● **Given data**:
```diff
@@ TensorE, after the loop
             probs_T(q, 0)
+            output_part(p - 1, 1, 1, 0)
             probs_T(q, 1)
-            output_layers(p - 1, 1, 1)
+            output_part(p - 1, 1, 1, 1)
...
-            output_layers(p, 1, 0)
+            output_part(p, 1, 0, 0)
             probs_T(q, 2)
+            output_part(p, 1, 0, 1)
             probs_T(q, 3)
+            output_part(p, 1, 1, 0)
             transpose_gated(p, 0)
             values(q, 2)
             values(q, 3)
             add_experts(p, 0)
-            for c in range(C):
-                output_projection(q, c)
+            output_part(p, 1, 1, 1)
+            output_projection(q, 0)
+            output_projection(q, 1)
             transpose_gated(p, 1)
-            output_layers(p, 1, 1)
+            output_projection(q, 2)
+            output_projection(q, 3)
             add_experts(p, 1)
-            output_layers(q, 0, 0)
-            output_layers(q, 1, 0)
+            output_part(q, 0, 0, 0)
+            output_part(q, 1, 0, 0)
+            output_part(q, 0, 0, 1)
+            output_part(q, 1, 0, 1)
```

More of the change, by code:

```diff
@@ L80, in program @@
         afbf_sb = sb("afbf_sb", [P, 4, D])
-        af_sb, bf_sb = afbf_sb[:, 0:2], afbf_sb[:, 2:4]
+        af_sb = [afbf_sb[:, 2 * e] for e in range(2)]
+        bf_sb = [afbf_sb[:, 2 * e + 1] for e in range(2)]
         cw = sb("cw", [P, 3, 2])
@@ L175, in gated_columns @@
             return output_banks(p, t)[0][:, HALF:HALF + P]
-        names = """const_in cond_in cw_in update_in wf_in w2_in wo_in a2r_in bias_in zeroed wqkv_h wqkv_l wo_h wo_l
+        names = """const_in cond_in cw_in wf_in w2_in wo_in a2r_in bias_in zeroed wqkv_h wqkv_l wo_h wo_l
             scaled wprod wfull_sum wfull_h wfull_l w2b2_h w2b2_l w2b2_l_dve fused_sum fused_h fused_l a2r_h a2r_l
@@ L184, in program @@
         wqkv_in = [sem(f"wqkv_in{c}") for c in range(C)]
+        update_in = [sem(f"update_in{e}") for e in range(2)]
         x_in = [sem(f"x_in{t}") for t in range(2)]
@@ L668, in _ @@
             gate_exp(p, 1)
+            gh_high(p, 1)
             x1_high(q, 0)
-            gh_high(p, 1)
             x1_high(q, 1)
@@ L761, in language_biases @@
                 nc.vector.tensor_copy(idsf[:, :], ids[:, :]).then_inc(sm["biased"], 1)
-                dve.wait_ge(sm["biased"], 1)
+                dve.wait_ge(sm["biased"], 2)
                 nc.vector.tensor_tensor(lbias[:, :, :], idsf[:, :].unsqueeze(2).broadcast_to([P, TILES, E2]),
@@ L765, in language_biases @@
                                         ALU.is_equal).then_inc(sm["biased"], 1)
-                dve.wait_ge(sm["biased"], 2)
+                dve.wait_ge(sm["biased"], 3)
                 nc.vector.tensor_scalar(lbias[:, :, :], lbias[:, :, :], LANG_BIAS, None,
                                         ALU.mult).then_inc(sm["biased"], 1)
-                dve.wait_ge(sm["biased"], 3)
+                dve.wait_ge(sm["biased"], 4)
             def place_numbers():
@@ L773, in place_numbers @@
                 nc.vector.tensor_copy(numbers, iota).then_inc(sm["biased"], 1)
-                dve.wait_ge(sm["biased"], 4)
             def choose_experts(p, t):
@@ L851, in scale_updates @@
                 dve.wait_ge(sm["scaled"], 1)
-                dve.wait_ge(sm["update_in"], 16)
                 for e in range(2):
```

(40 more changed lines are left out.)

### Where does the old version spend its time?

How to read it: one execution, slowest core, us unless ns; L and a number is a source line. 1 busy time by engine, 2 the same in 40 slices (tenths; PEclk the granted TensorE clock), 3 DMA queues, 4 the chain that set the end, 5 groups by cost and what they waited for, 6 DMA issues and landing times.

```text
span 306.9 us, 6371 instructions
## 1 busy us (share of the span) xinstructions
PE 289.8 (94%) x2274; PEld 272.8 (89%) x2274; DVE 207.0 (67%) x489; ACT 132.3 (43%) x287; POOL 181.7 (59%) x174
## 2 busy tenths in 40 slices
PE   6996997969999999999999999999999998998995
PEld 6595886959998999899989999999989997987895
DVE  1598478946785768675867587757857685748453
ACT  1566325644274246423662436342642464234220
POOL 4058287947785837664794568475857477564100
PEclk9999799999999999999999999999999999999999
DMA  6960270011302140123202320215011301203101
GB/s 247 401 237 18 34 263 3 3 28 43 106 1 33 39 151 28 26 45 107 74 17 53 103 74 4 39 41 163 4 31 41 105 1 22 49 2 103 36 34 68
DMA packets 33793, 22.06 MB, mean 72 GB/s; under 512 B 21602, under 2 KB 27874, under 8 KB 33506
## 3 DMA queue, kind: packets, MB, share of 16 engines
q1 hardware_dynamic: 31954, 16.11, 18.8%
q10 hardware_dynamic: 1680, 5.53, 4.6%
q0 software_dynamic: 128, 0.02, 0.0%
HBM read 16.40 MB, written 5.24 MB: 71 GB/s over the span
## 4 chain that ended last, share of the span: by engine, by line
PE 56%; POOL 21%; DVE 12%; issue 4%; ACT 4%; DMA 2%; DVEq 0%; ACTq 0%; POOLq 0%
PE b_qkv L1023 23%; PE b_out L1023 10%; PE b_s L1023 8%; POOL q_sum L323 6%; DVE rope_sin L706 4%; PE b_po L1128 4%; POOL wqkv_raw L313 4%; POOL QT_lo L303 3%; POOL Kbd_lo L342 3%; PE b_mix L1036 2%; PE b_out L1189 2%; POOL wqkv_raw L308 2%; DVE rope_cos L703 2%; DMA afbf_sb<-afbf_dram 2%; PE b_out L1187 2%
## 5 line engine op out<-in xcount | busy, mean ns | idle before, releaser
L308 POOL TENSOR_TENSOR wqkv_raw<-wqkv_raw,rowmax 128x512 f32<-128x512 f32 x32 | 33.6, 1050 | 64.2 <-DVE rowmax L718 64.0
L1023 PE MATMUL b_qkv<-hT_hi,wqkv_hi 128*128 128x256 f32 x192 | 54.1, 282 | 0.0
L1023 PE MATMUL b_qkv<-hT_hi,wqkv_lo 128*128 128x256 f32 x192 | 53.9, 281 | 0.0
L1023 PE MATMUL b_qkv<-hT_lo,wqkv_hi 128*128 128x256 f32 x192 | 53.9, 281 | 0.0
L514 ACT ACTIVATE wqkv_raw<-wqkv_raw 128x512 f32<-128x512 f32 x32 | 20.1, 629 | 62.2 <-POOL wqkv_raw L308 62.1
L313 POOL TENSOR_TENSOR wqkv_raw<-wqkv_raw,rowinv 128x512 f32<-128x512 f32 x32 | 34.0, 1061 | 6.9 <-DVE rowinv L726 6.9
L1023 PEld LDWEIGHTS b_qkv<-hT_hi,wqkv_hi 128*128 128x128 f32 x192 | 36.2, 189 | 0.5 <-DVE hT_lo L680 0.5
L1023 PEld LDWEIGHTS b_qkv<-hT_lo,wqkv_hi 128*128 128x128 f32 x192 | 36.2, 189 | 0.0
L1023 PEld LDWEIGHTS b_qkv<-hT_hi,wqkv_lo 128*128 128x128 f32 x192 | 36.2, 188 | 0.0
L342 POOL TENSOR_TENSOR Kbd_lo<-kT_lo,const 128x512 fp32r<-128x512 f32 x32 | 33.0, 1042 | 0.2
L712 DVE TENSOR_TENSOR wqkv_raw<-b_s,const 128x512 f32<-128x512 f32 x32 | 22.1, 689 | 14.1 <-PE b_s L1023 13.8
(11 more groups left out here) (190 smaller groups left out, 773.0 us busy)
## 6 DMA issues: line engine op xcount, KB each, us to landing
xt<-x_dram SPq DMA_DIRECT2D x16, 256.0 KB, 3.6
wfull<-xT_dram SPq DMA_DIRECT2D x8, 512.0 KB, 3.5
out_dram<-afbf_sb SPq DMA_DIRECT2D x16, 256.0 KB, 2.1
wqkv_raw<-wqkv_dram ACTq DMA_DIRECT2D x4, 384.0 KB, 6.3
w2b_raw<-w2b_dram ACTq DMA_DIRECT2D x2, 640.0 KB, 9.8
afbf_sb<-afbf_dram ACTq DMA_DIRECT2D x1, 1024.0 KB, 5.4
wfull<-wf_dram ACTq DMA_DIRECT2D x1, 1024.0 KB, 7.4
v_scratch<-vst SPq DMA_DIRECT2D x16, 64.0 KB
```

● **What you should do**: Copy every line that includes the string "zeroed" from the material above.

● **Reply to the exercise**:
-        names = """const_in cond_in cw_in update_in wf_in w2_in wo_in a2r_in bias_in zeroed wqkv_h wqkv_l wo_h wo_l
+        names = """const_in cond_in cw_in wf_in w2_in wo_in a2r_in bias_in zeroed wqkv_h wqkv_l wo_h wo_l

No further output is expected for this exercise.